The Key
- First edition
- Author: Marianne Curley
- Cover artist: Ian Butterworth
- Language: English
- Series: Guardians of Time Trilogy
- Genre: Science fiction, Fantasy novel
- Publisher: Bloomsbury Press
- Publication date: 2005
- Publication place: Australia
- Media type: Print (Hardback & Paperback)
- Pages: 413
- ISBN: 0-7475-7334-4
- OCLC: 65749076
- Preceded by: The Dark

= The Key (Curley novel) =

2005 novel by Marianne Curley

The Key is a fantasy novel written by Marianne Curley. It is the third book in the Guardians of Time Trilogy.

==Narration==
As with all of the Guardians of Time books, the prologue is written in the third person, while all the chapters are written in the first person switching points of view between two narrators. In this book, the two narrators are Rochelle and Matt.

In this installment of the series, Matt and Rochelle struggle to deal with the impending battle, which has been predicted to decide the fate of the Named. Meanwhile, tensions have been mounting as romance between the Named forms, much to the displeasure of some characters. A traitor has also been discovered.
This book basically states the struggles between different characters point of view mostly from Rochelle, but finds a way to get through them by ignoring the accusations

==Setting==
The story is set in Angel Falls which is located above the ancient city of Veridian.
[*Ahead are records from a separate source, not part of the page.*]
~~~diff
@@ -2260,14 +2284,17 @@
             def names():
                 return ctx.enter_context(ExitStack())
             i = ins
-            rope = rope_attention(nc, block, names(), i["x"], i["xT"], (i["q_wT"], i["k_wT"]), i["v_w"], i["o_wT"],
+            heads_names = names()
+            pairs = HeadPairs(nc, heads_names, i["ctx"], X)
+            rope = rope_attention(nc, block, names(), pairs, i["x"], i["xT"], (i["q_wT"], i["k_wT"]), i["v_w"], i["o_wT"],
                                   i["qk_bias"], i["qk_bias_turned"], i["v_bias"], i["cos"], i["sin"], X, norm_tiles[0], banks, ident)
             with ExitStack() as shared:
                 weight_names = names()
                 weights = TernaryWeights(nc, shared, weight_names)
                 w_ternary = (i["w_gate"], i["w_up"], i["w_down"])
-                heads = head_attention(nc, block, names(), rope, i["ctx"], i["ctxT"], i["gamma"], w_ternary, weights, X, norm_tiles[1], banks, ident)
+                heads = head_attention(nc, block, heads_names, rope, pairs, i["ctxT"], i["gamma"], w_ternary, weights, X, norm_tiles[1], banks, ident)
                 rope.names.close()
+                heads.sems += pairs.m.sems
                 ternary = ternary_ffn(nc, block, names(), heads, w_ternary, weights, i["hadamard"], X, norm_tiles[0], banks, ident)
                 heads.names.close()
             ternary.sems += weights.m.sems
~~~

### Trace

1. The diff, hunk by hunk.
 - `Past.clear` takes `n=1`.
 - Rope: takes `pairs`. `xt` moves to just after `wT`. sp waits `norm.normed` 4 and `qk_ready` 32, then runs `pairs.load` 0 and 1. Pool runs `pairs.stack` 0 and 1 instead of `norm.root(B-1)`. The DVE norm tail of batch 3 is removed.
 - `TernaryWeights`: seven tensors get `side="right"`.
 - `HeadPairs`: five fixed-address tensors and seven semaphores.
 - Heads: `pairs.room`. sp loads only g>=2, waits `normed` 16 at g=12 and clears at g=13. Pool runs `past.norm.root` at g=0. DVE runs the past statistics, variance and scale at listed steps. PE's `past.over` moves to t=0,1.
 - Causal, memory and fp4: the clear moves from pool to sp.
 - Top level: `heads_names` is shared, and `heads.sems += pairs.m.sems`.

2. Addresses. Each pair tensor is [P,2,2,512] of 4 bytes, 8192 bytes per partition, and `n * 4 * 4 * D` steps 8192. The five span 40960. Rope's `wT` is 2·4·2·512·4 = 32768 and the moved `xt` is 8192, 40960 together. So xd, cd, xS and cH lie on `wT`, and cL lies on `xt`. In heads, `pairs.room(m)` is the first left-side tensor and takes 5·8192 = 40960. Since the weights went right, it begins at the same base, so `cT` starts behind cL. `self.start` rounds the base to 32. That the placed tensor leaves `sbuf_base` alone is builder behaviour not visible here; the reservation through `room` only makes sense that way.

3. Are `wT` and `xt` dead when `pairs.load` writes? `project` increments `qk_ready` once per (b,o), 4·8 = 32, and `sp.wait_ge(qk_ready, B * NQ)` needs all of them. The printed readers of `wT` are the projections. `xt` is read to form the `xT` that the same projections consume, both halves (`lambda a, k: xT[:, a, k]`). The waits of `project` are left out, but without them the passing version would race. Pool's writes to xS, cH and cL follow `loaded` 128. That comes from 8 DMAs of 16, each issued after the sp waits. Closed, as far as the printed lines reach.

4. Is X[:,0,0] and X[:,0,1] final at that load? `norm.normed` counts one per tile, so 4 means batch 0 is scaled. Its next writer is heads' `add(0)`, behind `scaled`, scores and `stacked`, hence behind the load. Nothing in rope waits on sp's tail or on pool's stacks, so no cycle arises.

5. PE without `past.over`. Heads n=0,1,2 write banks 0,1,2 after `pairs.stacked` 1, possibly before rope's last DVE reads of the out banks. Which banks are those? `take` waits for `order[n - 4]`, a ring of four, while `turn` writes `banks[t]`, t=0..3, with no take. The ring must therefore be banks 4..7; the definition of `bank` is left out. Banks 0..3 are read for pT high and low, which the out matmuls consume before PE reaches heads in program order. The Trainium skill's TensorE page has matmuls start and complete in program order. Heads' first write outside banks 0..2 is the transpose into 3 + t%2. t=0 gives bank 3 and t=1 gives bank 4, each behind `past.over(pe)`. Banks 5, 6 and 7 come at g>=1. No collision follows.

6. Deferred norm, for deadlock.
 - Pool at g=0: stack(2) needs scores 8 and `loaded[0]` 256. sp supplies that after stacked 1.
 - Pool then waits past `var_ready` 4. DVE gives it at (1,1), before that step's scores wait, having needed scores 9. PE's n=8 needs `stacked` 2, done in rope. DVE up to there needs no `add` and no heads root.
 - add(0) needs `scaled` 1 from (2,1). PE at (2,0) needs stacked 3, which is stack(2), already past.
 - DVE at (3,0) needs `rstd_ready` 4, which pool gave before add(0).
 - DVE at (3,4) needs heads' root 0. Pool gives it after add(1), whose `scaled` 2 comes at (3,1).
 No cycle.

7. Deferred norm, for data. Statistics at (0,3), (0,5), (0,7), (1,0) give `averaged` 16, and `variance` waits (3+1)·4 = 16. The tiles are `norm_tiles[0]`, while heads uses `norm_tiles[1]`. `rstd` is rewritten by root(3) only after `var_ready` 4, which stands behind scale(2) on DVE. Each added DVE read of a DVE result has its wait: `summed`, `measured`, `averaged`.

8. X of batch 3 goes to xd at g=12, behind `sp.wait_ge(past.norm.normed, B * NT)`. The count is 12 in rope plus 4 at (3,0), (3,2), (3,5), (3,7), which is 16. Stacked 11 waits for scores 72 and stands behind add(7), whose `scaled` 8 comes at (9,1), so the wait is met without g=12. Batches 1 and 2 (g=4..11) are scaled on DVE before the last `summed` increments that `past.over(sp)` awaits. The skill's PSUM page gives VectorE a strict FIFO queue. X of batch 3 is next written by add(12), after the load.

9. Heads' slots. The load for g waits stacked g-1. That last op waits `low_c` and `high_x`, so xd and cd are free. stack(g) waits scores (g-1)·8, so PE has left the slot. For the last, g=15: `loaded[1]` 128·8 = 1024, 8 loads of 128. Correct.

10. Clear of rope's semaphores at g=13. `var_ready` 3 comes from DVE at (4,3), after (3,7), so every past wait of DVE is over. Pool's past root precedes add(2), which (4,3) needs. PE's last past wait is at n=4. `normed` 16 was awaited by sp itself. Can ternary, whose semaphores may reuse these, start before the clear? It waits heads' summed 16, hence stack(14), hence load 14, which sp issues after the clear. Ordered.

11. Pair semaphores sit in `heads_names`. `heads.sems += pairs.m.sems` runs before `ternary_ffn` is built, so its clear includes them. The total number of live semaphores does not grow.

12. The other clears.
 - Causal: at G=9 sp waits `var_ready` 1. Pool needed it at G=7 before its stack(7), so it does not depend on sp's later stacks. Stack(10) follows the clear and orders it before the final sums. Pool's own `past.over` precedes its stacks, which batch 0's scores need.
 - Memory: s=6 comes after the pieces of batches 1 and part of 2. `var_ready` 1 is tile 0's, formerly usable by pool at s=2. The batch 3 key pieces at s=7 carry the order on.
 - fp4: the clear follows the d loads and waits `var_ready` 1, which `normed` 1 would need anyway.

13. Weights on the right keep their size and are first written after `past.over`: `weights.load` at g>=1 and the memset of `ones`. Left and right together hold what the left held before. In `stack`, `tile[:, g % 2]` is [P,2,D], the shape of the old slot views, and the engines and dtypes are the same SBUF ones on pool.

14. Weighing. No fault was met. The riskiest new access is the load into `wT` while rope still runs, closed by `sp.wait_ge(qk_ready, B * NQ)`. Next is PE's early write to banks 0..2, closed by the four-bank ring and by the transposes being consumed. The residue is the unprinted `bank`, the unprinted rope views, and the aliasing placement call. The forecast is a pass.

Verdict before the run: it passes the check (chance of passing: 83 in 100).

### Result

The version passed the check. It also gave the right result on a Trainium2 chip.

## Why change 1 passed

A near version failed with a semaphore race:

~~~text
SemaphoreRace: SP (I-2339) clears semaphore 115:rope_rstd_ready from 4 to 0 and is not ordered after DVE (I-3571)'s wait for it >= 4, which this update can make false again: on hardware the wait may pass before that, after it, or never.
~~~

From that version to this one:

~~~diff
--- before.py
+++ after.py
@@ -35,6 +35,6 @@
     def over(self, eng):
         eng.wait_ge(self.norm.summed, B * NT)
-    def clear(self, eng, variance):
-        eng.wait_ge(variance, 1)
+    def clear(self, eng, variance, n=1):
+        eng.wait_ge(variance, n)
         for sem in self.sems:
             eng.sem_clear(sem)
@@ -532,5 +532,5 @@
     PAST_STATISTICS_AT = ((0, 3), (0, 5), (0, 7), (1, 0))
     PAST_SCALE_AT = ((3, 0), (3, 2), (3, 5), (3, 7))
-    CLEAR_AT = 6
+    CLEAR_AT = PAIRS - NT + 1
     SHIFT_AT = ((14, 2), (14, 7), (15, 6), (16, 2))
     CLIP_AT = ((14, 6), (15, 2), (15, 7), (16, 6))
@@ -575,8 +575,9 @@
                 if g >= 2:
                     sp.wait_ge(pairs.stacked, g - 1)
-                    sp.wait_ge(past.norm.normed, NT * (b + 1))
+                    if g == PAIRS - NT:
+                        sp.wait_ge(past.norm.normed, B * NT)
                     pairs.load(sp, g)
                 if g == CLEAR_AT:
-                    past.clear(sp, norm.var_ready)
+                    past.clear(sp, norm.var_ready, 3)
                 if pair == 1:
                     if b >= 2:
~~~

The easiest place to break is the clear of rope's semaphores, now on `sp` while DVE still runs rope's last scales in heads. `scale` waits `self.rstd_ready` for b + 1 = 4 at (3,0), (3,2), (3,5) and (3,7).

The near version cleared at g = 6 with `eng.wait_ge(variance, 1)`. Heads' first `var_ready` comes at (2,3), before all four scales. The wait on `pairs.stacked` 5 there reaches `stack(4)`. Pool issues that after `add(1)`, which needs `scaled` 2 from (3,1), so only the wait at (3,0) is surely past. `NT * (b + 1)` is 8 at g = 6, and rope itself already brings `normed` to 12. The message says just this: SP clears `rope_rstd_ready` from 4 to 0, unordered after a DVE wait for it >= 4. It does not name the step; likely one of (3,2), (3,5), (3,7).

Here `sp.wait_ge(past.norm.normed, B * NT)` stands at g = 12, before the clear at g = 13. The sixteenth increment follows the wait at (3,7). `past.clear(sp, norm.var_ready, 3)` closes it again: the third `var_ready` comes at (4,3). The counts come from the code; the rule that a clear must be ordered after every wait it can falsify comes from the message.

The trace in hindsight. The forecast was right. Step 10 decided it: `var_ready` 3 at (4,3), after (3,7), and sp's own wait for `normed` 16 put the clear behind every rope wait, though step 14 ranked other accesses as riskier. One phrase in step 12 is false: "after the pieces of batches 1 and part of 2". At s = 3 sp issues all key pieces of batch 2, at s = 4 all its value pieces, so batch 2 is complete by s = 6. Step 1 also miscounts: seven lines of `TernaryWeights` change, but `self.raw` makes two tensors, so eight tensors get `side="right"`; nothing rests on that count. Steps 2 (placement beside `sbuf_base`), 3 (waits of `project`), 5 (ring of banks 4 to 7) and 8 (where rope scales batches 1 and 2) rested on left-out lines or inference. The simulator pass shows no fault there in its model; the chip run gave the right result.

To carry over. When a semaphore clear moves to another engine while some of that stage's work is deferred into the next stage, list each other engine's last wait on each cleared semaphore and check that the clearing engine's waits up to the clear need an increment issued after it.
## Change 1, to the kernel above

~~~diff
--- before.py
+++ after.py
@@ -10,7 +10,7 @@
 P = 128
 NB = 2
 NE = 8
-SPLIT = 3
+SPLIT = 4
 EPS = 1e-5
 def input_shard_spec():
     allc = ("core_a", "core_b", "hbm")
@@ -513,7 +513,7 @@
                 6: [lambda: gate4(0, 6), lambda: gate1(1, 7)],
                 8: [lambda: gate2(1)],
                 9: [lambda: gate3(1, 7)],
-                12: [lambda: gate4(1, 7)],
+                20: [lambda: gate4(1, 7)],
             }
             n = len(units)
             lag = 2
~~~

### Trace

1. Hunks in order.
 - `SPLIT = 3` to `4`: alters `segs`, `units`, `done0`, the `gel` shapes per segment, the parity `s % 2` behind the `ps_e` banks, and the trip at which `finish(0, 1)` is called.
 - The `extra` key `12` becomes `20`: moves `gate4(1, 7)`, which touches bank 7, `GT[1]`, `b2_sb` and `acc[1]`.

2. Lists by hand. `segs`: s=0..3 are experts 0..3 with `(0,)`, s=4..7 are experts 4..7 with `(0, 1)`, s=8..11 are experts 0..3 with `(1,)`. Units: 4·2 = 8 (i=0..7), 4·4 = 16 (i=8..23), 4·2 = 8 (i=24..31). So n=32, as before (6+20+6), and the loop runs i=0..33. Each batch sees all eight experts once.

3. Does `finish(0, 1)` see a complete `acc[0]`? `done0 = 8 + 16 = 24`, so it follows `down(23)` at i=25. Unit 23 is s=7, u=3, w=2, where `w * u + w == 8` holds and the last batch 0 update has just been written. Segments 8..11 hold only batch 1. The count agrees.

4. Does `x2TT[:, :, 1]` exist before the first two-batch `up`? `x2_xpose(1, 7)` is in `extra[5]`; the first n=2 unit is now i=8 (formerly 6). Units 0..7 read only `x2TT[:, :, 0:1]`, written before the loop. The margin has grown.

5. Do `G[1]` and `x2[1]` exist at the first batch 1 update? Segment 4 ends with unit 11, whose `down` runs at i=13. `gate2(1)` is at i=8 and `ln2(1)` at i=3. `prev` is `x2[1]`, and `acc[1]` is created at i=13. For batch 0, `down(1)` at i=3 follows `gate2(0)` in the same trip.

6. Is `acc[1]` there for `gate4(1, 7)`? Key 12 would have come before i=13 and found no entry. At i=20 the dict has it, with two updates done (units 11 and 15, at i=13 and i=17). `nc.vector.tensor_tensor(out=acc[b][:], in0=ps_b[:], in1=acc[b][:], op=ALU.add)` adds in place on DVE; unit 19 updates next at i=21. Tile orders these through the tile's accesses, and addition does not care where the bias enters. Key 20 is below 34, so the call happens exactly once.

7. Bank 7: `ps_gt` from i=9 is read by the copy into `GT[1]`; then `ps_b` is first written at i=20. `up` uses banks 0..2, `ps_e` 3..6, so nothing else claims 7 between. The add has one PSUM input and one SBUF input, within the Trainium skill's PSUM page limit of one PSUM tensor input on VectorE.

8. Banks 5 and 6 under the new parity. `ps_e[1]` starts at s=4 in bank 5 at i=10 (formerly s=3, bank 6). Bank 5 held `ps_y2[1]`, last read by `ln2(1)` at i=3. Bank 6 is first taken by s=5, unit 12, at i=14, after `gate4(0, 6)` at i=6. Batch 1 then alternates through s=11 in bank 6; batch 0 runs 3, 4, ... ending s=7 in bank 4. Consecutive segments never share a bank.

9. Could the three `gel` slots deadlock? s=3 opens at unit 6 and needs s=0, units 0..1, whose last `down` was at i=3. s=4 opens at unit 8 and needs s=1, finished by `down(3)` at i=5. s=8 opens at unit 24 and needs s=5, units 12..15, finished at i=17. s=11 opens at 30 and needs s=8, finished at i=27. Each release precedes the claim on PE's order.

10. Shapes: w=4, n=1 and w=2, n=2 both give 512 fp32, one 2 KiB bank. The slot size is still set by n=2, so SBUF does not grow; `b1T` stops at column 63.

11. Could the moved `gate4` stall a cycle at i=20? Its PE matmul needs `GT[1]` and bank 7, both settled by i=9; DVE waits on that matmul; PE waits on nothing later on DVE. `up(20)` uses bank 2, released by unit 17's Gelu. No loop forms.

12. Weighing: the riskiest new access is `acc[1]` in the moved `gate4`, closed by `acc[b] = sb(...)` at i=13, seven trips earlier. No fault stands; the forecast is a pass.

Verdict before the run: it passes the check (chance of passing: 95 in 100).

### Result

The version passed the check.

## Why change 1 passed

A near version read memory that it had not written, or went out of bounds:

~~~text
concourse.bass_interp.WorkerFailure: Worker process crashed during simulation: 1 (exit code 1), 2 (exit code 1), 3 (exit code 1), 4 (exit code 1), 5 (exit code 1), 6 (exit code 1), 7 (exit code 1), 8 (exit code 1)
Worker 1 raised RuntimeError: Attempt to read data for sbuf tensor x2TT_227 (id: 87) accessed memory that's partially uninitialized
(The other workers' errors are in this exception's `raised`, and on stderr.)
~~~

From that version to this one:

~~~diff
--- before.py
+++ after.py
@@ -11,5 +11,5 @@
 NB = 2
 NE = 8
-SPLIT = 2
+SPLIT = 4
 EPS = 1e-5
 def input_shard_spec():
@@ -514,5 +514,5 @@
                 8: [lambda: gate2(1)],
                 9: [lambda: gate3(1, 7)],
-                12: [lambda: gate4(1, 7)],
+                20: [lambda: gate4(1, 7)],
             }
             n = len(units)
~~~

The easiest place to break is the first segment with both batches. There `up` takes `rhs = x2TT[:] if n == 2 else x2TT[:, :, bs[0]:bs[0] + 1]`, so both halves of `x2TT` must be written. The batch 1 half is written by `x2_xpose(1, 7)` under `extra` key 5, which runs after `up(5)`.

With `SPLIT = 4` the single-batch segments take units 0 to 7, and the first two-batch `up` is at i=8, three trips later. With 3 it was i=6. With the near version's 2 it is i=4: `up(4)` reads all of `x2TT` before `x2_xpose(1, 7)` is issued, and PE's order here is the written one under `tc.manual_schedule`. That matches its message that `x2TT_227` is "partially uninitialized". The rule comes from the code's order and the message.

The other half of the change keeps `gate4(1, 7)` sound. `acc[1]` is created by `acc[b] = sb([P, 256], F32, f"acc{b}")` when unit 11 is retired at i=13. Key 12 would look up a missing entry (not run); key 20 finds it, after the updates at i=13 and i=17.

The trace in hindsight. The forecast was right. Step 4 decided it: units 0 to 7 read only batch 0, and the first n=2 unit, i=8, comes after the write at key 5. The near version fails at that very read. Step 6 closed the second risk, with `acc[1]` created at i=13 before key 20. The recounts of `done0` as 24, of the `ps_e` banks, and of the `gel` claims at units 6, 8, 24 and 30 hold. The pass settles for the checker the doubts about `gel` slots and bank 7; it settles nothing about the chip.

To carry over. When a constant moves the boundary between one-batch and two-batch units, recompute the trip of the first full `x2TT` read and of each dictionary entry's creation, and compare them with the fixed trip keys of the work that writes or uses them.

The story is set in the present or near-present time. Some of the story takes place in the past, in a variety of times/places. It also takes place in the Underworld realm and the Heavenly realm.

More so than in the previous two novels, the story takes place in the lost city and a mythical city of Atlantis, pre-sinking. Other locations of action include the high school in Angel Falls and the woods surrounding the city, where the epic battle takes place.

==Reception==
Shelle Rosenfeld in her review for Booklist said that "Matt and Rochelle's alternating, present-tense first-person narratives add suspense to an engrossing, if not dense, read, driven by detailed descriptions of a dizzying array of magic devices, events, time periods and settings." School Library Journal said in their review that "other than brief references, the book relies entirely on familiarity with the earlier volumes for understanding the causes of action and all other background. The characters never really develop and the dialogue borders on being overwrought. The constant action may appeal to fans of the earlier volumes."